* What is needed
From the entries below, output the line with "- a turn at" and each following line up to and including the line with "- The group", exactly as written.

* Entries supplied
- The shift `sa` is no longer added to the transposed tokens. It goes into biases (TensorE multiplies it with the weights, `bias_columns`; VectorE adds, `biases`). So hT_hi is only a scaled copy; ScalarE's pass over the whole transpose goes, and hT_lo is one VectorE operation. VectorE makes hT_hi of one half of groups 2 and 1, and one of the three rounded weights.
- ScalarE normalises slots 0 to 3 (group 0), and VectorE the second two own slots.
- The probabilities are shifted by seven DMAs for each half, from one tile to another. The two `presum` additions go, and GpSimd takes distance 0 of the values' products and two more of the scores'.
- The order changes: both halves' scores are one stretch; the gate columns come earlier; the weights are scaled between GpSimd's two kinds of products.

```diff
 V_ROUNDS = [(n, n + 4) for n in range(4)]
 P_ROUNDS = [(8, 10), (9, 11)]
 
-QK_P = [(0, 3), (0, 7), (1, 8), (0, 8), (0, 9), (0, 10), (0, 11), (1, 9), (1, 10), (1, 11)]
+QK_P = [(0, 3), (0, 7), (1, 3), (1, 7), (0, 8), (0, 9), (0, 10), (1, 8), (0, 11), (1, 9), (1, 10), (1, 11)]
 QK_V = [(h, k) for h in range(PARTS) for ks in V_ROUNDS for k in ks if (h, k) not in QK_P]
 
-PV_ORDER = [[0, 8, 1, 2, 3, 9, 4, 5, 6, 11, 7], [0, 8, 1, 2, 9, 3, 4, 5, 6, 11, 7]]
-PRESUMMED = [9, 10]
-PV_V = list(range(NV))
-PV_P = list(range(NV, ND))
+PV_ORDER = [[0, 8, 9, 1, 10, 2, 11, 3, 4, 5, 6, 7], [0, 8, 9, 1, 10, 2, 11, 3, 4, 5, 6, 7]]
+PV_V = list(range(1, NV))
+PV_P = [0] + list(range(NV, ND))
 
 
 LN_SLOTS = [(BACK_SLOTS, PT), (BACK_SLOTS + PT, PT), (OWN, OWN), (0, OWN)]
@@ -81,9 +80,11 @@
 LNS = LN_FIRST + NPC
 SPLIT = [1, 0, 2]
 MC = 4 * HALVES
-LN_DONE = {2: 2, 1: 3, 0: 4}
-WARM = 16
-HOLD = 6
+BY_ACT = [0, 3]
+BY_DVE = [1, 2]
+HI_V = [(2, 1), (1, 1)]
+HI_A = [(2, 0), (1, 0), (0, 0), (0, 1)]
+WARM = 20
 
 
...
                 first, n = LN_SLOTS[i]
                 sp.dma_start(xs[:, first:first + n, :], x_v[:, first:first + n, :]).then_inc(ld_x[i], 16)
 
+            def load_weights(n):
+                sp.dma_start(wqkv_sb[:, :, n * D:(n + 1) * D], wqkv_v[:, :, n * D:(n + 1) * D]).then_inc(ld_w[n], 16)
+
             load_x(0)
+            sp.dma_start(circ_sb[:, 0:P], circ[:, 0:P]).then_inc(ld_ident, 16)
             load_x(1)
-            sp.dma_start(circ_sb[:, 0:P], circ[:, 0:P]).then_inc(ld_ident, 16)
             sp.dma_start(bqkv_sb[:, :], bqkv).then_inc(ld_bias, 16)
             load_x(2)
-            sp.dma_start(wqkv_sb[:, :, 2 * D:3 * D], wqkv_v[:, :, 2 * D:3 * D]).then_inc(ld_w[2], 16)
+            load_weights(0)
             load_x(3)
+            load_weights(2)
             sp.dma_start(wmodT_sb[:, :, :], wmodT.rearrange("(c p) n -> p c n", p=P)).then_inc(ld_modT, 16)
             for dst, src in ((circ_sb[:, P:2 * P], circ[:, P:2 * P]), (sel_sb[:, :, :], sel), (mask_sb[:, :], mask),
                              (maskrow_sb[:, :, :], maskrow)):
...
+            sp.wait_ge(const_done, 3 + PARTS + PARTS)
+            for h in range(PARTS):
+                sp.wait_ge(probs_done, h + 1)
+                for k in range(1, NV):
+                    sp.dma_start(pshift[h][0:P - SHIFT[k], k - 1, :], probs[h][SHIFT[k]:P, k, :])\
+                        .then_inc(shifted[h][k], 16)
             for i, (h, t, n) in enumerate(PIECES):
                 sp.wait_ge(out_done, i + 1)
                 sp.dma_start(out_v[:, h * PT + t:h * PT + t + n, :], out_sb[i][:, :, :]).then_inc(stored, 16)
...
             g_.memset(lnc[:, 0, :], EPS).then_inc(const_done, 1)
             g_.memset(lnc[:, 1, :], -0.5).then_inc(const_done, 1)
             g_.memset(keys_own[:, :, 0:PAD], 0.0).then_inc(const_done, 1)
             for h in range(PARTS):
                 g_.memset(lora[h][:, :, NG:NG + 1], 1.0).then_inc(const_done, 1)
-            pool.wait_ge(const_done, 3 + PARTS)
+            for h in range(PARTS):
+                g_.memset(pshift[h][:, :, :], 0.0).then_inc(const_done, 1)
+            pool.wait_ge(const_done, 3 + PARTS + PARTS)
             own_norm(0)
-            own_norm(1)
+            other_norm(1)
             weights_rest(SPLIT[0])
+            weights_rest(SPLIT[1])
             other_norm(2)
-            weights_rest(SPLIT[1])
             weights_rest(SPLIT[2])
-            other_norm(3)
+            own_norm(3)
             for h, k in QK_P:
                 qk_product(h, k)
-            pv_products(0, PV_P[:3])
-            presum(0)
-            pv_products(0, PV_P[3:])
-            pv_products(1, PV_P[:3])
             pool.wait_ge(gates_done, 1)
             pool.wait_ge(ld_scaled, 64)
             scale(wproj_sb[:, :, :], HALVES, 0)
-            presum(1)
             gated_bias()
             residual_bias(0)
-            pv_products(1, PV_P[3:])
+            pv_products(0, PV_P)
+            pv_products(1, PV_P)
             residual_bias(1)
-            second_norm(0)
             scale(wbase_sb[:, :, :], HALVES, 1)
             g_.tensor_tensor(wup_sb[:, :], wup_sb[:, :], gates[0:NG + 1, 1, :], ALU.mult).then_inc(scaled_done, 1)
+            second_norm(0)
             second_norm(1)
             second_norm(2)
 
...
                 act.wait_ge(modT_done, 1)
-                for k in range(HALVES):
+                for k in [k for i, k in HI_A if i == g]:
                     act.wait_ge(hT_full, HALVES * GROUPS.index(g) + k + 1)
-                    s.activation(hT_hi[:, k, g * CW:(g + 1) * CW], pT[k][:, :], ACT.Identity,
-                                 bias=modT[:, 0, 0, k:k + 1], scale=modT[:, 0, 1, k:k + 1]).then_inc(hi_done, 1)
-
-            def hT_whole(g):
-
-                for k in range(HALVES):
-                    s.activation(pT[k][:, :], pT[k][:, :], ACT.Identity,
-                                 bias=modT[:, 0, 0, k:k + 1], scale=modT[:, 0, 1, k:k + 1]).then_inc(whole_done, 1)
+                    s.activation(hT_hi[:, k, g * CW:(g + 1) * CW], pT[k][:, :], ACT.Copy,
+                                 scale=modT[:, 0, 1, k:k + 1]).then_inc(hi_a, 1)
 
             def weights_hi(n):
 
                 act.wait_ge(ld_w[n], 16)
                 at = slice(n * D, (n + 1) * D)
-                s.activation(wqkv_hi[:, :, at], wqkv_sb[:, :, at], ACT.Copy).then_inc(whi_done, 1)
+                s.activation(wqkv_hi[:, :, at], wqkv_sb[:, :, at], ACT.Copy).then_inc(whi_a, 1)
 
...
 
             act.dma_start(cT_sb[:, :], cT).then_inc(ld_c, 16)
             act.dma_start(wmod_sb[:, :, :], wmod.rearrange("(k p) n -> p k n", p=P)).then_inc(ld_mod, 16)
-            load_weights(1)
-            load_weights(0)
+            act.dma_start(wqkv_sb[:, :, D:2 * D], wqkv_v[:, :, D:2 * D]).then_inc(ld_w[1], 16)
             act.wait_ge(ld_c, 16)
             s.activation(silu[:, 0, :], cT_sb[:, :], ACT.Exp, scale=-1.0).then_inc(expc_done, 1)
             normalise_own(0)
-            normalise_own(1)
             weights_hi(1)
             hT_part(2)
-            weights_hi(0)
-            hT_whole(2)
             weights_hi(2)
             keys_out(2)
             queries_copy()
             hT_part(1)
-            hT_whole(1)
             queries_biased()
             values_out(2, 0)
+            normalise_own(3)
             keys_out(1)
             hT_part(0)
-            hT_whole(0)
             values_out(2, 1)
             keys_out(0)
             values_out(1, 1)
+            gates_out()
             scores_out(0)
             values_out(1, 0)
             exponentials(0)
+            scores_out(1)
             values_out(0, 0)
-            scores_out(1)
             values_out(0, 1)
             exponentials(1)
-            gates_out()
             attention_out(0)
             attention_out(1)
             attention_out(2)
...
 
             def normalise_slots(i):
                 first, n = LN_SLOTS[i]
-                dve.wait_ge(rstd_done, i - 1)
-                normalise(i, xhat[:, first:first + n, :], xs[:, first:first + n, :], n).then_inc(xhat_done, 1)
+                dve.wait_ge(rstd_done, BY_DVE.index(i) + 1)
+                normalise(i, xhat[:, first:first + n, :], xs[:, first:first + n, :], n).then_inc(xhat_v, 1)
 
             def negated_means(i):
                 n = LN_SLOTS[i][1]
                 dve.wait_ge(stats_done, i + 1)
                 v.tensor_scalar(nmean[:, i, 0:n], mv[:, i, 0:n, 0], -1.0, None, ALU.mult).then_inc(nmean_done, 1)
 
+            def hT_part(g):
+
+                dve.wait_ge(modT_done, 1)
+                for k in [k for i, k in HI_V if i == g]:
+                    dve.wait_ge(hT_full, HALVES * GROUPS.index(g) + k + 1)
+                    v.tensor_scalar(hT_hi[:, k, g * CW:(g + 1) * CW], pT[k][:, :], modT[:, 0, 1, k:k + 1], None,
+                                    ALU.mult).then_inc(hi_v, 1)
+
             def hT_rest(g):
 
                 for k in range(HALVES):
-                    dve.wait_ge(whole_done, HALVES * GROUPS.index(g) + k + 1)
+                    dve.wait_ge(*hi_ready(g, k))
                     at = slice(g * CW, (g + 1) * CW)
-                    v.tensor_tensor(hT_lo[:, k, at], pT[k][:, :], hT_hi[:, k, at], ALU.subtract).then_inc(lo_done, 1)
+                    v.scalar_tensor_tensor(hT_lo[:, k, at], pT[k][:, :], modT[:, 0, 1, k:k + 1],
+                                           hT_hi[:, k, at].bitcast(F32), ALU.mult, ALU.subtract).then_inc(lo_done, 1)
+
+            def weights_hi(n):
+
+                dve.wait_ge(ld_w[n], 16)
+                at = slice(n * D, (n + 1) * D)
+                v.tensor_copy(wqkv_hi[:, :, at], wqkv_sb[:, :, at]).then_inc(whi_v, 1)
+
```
--
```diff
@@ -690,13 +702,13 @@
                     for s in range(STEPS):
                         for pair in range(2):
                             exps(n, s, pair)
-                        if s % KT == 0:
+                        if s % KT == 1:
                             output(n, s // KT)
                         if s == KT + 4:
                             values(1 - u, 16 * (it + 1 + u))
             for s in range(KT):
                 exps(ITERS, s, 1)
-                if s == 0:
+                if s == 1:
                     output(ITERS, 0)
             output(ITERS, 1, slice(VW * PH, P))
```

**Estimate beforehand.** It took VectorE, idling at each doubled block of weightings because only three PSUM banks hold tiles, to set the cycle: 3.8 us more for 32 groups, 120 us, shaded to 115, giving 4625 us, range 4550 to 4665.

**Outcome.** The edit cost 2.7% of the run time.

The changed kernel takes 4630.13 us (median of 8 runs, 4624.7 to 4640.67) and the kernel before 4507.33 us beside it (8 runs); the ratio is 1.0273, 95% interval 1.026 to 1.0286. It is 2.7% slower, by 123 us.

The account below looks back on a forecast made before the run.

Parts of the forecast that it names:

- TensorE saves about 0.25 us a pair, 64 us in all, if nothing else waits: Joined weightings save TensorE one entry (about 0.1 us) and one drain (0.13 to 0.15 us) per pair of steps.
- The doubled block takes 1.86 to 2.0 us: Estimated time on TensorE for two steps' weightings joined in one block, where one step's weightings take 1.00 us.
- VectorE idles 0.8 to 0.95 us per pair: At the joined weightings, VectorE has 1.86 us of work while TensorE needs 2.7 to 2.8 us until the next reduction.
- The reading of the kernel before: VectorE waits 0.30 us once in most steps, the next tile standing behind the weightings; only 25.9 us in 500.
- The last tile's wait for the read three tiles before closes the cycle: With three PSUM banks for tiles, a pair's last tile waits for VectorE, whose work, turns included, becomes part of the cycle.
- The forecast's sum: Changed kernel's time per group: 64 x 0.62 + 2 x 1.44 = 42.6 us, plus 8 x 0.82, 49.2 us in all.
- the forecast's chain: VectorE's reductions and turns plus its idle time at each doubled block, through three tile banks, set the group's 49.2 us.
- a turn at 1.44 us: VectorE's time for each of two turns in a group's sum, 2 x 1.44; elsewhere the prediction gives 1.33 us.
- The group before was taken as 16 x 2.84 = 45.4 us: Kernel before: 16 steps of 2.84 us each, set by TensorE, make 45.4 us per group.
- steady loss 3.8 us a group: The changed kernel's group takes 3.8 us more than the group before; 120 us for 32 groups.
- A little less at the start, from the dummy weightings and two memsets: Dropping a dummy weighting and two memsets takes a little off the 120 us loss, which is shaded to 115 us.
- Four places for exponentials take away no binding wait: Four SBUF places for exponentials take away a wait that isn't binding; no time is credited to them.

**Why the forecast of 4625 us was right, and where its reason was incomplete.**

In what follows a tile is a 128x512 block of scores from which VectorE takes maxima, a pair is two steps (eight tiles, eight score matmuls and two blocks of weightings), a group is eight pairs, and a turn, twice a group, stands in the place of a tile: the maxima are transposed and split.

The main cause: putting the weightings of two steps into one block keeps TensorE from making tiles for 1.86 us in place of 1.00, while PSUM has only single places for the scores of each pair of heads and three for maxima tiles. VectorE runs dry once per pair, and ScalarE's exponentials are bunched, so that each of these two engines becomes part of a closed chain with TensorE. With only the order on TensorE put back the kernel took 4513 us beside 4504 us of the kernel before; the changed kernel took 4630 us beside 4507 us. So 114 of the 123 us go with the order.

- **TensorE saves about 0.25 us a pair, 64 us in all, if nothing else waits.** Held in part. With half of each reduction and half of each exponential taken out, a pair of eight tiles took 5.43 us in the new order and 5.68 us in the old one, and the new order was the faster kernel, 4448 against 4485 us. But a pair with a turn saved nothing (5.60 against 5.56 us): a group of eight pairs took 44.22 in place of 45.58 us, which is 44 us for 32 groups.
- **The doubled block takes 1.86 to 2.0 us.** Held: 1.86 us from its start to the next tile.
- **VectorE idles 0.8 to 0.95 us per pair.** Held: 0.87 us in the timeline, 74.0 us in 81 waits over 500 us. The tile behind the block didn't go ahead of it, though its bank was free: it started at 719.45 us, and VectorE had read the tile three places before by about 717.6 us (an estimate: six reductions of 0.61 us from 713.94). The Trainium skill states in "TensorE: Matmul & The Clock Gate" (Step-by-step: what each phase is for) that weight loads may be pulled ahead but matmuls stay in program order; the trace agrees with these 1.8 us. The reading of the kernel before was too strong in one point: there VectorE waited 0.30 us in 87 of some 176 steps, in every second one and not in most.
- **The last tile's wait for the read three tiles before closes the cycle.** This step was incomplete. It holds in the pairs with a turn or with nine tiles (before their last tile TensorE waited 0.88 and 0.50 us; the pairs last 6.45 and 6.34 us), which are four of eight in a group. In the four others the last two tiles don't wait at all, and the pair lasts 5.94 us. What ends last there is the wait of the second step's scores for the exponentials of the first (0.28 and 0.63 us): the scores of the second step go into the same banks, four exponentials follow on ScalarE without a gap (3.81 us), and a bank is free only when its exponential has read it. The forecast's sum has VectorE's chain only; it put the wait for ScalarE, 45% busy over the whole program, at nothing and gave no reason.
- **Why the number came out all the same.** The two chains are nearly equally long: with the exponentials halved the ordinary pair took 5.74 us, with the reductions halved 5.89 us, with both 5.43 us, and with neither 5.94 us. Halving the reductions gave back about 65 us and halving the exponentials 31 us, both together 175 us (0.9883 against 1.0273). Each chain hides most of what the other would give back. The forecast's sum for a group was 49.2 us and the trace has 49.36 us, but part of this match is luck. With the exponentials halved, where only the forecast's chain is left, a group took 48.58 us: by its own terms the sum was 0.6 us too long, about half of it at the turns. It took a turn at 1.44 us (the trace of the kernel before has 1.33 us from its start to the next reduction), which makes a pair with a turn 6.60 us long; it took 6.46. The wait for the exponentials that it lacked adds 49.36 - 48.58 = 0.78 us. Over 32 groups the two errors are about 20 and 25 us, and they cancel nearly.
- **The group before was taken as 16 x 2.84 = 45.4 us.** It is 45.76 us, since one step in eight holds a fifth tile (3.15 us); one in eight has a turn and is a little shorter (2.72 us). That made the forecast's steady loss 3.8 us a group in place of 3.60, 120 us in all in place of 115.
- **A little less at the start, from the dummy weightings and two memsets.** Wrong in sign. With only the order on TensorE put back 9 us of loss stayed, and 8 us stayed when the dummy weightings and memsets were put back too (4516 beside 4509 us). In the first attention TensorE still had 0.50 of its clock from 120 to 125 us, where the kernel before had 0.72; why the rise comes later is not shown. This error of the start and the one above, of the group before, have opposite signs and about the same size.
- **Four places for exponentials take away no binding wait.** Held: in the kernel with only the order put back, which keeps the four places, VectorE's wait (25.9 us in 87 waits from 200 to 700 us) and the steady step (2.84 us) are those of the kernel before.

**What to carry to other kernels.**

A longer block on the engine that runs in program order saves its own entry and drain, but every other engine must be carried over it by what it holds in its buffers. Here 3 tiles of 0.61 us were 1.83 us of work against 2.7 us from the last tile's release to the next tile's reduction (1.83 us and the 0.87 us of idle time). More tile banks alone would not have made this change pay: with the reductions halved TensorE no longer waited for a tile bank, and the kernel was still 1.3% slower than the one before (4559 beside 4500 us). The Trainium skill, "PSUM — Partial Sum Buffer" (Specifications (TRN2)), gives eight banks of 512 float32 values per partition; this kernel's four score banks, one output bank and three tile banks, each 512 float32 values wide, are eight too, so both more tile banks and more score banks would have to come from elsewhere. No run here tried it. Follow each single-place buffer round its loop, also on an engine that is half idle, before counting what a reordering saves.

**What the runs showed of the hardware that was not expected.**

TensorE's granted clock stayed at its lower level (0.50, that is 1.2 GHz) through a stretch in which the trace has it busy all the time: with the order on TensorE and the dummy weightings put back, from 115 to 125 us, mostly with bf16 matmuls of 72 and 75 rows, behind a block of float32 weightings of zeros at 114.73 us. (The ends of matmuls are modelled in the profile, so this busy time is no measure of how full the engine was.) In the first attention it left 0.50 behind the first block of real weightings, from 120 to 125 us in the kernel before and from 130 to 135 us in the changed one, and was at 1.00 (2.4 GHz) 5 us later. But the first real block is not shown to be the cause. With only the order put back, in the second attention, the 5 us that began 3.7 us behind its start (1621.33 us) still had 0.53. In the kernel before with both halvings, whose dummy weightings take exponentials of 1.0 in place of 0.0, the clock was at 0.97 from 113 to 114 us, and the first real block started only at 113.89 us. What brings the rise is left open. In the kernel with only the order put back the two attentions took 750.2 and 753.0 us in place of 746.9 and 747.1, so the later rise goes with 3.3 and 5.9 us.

* Result for this task
- a turn at 1.44 us: VectorE's time for each of two turns in a group's sum, 2 x 1.44; elsewhere the prediction gives 1.33 us.
- The group before was taken as 16 x 2.84 = 45.4 us: Kernel before: 16 steps of 2.84 us each, set by TensorE, make 45.4 us per group.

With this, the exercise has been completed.